Sufi yang lain mengemukakan tanda-tanda manusia berakhlak, antara
lain sebagai berikut: memiliki budaya malu dalam interaksi dengan sesamanya,
tidak menyakiti orang lain, banyak kebaikannya, benar dan jujur dalam
ucapannya, tidak banyak bicara tetapi banyak bekerja, penyabar, hatinya selalu
bersama Allah, tenang, suka berterimakasih, ridha terhadap ketentuan Tuhan,
bijaksana, hati-hati dalam bertindak, disenangi teman dan lawan, tidak
pendendam, tidak suka mengadu domba, sedikit makan dan tidur, tidak pelit dan
hasad, cinta karena Allah dan benci karena Alllah.
Akhlak dan aktualisasinya dalam kehidupan
Menurut ilmu akhlak akhlak kebiasaan yang baik harus disempurnakan
dan kebiasaan yang buruk harus dihilangkan. Kebiasaan merupakan faktor yang
amat penting dalam membentuk karakter manusia yang berakhlak baik. Kebiasaan
adalah perbuatan yang dilakukan secara berulang-ulang sehingga orang menjadi
mudah mengerjakannya. Oleh karena itu, hendaknya manusia memaksakan diri
(mujahadah) untuk mengulang-ulang perbuatan yang baik sehingga menjadi
kebiasaan dan akhirnya terbentuklah akhlak yang baik dari dirinya. Sejak awal
Nabi menganjurkan agar anak dibiasakan melakukan kewajiban-kewajiban. Nabi
bersabda:
“suruhlah anak-anakmu mengerjakan shalat sewaktu berumur tujuh
tahun, dan ambillah tindakan tegas pada waktu mereka berumur 10 tahun, serta
pisahkan mereka dari tempat tidurnya (H. R. Tirmizi).
Ahmad Amin sebagaimana dikutip Ishaq solih, menyatakan bahwa upaya
mengubah kebiasaan yang buruk adalah dengan hal-hal sebagai berikut:
1. Menyadari perbuatan yang buruk, bertekad untuk meninggalkannya.

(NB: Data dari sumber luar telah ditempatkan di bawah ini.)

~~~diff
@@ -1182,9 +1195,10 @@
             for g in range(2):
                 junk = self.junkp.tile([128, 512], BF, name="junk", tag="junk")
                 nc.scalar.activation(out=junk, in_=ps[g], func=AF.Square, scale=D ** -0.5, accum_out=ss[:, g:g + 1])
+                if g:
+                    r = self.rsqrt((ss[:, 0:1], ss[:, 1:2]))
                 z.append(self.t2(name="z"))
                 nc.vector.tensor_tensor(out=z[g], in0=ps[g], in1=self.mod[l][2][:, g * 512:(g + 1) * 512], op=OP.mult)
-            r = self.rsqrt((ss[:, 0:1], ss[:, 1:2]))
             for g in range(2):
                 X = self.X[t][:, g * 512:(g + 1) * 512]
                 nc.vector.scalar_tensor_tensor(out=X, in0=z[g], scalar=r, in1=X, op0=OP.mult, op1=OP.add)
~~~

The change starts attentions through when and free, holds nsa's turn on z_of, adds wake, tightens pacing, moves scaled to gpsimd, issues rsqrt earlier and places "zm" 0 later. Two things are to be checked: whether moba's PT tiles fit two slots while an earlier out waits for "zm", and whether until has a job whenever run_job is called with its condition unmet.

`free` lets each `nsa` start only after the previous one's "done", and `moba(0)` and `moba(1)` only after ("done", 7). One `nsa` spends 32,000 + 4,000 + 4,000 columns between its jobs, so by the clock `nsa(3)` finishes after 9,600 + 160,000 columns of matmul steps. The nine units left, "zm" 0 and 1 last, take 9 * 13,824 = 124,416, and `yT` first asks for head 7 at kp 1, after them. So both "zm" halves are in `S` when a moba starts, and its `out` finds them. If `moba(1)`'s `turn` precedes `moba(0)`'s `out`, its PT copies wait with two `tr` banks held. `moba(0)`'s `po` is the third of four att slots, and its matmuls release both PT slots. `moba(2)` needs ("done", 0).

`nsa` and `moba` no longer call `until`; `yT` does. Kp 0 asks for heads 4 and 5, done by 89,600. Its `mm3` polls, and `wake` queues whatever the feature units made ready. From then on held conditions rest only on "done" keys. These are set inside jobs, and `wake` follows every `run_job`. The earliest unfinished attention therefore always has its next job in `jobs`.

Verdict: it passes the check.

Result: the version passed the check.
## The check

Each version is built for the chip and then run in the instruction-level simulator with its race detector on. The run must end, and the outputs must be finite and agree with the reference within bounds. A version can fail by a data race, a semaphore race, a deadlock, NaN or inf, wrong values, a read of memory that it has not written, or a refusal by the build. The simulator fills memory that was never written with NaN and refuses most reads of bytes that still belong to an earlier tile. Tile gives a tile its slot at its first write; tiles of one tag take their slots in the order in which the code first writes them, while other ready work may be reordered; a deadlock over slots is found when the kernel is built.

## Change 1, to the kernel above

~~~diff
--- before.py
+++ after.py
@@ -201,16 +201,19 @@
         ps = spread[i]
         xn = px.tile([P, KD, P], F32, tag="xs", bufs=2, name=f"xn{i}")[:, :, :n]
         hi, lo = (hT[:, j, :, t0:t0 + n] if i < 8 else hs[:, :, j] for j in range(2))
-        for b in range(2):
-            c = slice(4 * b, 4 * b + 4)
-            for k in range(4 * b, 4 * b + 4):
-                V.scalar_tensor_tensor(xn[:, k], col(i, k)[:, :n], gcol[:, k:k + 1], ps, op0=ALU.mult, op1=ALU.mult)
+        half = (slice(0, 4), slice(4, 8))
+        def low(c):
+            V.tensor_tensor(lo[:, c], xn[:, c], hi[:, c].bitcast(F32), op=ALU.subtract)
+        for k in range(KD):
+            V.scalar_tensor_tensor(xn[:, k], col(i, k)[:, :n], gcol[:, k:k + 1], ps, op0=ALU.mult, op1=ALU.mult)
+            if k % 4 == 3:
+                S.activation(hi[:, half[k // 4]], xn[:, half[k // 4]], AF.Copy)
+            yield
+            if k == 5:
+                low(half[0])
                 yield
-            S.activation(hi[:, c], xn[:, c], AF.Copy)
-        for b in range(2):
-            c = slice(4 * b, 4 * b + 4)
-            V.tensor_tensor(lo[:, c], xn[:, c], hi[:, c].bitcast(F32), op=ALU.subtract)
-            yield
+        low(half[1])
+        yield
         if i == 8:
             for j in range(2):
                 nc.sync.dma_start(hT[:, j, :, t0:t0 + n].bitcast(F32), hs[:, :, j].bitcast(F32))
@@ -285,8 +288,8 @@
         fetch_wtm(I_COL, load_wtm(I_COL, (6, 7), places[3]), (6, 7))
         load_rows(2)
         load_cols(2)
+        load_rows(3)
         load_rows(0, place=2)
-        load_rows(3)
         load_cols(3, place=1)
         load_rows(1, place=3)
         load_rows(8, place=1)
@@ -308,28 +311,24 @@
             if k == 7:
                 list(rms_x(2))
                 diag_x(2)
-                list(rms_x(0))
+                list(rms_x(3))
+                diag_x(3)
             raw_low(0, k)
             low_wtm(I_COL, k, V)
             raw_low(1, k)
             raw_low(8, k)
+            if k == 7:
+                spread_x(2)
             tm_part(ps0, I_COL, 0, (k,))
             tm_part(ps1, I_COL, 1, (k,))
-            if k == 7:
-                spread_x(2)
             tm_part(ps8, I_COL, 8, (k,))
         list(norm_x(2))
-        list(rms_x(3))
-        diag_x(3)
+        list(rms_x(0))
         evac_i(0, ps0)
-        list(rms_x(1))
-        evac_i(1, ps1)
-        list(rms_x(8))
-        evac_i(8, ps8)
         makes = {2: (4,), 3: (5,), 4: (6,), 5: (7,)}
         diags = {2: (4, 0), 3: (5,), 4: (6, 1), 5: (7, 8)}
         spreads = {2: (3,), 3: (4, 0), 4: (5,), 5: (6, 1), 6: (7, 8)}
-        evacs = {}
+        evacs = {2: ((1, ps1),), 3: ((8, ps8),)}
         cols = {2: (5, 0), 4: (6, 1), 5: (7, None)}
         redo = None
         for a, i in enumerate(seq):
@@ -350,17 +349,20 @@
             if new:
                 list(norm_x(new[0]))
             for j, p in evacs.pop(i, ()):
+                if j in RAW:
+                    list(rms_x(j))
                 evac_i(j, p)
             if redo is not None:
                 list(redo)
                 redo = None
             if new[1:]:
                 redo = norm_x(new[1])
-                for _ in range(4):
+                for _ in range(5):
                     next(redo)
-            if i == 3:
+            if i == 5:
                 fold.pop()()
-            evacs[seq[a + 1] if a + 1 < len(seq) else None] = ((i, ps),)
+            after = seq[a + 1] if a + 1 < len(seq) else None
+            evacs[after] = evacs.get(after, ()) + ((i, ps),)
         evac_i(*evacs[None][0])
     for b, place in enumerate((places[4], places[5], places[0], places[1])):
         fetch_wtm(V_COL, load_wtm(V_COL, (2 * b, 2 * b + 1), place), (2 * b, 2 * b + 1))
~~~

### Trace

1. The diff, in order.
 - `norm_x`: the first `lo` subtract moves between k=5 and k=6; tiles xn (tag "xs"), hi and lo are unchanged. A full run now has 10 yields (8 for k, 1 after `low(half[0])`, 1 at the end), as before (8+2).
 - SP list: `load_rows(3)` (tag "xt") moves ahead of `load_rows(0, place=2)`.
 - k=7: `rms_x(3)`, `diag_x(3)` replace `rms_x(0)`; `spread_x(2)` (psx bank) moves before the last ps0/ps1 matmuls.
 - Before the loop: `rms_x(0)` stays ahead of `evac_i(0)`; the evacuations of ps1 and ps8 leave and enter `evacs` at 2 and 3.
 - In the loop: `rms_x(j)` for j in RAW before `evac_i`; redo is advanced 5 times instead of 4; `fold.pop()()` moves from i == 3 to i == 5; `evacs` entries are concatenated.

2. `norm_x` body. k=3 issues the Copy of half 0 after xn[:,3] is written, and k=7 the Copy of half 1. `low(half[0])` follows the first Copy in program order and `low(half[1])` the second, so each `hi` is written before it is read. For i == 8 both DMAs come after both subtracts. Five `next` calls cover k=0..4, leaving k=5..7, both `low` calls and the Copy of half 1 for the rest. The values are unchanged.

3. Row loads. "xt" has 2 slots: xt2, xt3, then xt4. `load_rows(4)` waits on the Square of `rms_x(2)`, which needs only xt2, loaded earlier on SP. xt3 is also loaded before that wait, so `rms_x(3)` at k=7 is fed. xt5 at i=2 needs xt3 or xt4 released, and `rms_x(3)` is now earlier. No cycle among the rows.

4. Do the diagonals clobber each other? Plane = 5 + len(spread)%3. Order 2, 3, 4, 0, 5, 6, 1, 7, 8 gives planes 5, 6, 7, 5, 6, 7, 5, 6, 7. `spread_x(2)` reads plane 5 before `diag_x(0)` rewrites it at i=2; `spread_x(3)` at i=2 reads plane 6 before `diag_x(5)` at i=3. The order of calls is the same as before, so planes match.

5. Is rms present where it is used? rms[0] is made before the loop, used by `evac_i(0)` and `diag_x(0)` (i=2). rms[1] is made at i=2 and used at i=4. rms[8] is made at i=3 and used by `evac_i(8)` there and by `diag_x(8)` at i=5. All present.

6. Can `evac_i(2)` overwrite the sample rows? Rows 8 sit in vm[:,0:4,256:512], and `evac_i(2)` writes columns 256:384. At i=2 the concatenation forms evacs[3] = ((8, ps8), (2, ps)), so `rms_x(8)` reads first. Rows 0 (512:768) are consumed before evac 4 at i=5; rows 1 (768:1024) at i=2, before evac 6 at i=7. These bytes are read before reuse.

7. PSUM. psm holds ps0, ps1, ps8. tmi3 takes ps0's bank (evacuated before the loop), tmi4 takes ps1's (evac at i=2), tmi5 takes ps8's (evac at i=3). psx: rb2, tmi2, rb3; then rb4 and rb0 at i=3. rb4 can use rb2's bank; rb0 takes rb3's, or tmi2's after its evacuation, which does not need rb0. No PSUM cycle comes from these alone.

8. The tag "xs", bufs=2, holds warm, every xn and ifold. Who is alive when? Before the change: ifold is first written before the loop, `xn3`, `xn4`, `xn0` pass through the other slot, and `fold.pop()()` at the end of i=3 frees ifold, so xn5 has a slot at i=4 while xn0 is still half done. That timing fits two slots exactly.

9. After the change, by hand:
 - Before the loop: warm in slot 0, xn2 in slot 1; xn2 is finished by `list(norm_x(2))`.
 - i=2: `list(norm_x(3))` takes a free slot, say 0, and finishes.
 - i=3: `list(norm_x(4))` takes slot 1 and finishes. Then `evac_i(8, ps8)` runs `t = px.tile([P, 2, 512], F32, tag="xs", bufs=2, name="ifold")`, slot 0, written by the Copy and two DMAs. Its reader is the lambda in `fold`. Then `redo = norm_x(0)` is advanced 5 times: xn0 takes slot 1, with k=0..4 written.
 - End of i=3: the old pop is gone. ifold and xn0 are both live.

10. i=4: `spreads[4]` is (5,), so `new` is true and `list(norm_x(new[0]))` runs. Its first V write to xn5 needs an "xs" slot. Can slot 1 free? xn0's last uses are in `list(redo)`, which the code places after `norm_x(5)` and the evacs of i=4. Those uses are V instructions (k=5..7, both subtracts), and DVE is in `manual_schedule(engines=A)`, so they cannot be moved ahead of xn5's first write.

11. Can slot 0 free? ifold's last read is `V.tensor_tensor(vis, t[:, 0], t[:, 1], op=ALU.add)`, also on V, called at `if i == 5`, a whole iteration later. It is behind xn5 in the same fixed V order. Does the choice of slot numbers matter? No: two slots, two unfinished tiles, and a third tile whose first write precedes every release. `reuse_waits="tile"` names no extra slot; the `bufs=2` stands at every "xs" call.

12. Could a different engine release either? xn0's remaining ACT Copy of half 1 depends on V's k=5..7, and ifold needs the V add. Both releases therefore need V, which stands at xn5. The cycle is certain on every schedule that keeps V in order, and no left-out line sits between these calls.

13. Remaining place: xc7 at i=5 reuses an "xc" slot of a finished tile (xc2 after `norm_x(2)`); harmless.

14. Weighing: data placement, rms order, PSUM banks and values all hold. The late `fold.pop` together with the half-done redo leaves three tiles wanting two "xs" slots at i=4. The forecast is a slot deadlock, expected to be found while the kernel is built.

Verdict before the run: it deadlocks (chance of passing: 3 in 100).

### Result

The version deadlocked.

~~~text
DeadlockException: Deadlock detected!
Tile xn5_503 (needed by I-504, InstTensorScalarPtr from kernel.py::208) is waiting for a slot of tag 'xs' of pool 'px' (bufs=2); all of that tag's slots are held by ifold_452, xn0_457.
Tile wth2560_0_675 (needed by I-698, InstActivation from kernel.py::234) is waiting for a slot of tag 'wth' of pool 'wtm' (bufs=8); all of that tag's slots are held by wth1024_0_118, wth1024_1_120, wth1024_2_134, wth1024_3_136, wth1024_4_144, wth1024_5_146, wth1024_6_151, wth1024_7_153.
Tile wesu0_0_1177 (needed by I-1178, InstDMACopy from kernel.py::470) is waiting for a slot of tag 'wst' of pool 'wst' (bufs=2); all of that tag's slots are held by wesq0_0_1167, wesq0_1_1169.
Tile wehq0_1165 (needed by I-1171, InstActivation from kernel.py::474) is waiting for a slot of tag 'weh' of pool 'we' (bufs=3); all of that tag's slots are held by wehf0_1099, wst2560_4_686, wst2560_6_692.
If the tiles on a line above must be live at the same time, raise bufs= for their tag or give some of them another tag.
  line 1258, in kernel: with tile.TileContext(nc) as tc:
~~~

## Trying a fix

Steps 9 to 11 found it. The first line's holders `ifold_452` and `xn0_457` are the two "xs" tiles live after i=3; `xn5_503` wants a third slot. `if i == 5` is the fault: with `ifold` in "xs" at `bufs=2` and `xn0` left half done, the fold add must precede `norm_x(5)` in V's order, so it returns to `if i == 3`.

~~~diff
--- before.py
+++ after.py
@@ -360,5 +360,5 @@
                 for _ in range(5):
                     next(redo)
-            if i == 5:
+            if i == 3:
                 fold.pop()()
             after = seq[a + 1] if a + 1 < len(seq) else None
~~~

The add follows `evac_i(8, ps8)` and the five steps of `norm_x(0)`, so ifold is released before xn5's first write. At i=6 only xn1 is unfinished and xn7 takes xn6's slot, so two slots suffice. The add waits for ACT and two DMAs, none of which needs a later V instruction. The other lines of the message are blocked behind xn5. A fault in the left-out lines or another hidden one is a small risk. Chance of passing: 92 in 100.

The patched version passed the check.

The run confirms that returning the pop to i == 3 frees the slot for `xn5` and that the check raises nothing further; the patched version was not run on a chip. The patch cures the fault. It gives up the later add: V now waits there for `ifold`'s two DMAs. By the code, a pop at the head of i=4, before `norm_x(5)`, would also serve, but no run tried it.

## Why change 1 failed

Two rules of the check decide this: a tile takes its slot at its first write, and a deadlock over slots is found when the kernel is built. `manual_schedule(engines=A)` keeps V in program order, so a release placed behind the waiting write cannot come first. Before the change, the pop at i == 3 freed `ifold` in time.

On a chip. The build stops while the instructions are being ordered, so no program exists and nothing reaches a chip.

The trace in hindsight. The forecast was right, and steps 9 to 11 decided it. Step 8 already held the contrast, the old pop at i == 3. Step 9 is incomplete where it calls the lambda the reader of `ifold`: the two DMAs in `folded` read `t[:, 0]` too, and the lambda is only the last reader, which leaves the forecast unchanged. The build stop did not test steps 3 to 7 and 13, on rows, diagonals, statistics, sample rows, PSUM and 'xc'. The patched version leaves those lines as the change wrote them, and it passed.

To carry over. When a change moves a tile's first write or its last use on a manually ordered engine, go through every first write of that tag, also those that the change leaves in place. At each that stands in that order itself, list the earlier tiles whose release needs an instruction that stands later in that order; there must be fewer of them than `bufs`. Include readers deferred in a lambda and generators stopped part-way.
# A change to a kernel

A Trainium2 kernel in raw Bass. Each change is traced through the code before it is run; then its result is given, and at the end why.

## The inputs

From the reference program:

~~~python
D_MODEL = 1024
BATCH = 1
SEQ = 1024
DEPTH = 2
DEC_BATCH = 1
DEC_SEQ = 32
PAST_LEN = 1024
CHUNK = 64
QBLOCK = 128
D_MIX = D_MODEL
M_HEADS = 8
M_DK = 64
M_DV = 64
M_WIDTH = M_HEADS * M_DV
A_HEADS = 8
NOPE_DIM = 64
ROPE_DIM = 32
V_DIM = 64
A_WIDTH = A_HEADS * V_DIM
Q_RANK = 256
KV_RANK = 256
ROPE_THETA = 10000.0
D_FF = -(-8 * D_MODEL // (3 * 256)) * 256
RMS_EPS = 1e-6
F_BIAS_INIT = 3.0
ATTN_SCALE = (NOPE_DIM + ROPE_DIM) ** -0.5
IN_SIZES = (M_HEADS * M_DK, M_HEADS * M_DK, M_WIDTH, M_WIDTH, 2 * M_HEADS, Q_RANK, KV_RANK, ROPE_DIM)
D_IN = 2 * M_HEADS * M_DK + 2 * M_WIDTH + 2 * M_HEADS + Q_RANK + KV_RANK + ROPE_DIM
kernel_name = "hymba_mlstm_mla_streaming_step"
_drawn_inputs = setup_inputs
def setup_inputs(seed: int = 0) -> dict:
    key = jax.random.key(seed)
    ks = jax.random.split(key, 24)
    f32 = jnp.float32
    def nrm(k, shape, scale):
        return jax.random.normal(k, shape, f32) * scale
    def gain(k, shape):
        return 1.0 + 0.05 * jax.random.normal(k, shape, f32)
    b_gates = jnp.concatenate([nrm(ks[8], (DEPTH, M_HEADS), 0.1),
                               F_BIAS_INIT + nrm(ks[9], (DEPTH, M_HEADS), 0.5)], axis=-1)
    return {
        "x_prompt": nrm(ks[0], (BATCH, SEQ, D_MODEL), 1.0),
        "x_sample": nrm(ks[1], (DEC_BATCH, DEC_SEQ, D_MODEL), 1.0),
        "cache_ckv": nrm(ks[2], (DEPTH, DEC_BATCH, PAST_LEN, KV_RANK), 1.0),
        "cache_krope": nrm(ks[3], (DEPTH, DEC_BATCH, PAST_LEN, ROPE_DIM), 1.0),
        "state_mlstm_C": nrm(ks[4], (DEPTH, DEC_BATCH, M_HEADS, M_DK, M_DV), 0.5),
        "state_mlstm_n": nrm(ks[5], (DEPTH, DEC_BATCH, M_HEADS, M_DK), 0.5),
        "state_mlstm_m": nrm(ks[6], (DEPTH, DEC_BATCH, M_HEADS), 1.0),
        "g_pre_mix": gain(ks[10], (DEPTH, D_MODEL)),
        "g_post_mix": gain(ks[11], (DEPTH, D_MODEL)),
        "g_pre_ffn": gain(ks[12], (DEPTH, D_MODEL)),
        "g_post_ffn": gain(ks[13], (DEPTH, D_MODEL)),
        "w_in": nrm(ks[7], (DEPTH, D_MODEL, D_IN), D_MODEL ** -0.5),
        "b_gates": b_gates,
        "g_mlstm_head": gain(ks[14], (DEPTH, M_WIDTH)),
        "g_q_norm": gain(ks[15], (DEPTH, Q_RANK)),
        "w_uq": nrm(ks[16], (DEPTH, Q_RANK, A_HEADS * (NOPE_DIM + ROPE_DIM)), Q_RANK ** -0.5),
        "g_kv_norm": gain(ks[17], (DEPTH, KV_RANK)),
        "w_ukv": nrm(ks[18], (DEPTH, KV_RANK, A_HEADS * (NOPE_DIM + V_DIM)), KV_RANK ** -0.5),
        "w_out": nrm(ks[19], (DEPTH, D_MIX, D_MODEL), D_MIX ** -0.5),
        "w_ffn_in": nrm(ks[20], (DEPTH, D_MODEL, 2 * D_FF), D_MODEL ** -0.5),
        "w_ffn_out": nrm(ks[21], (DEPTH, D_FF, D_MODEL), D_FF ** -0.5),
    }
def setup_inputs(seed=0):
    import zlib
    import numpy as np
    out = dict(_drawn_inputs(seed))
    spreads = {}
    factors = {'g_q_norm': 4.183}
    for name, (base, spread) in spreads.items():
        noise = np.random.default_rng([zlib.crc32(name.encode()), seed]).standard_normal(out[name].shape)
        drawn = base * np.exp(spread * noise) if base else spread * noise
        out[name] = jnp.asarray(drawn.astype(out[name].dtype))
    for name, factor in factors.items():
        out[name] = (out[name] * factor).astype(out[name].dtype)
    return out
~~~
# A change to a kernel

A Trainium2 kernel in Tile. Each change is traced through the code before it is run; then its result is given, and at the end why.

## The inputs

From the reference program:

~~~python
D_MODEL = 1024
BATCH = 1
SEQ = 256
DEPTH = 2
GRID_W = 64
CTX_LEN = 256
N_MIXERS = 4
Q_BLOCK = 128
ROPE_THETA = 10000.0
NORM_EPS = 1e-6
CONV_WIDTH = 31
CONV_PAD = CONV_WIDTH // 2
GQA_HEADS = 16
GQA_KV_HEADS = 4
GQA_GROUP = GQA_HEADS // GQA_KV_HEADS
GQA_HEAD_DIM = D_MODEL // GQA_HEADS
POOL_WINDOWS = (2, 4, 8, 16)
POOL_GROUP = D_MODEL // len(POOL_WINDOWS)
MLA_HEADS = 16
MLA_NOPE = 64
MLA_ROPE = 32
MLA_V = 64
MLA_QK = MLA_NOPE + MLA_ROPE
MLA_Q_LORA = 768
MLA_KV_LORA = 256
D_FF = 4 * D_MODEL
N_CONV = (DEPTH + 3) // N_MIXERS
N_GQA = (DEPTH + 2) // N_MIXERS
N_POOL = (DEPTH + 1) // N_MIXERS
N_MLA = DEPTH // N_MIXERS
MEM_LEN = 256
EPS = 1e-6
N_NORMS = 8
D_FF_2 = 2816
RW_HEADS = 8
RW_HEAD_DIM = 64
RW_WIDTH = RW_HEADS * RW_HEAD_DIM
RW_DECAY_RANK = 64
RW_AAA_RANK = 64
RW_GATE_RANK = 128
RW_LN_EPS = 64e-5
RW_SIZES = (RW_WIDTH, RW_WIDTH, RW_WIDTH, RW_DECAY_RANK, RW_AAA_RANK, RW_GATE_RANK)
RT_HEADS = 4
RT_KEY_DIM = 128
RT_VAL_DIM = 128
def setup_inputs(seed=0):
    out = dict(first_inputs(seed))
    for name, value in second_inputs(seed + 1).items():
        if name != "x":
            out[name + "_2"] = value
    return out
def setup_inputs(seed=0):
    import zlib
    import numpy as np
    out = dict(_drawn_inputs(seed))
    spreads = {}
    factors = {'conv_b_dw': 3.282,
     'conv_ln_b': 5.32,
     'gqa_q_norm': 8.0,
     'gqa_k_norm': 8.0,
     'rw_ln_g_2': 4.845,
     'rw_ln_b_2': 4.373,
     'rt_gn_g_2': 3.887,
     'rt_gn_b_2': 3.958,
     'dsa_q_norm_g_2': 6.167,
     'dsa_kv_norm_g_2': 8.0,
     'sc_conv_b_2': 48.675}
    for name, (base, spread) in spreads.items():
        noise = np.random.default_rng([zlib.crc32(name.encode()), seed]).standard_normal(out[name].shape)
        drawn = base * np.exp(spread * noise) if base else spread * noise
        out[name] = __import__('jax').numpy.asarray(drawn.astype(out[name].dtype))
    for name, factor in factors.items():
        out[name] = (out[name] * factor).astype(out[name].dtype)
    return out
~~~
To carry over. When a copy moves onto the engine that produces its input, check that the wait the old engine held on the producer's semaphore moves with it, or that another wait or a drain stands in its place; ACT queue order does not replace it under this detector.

2. Mencari waktu yang baik untuk mengubah kebiasaan itu untuk mewujudkan
niat atau tekad semula.
3. Menghindarkan diri dari segala yang dapat menyebabkan kebiasaan buruk itu
erulang.
4. Berusaha untuk tetap berada dalam keadaan yang baik.
5. Menghindarkan diri dari kebiasaan yang buruk dan meniggalkannya dengan
sekaligus.
6. Menjaga dan memelihara baik-baik kekuatan penolakan dalam jiwa, yaitu
kekuatan penolak terhadap perbuatan yang buruk. Perbuatan baik dipelihara
dengan Istiqamah, ikhlas, dan jiwa yang tenang.
7. Memilih teman bergaul yang baik.
8. Menyibukkan diri dengan pekerjaan yang bermanfaat.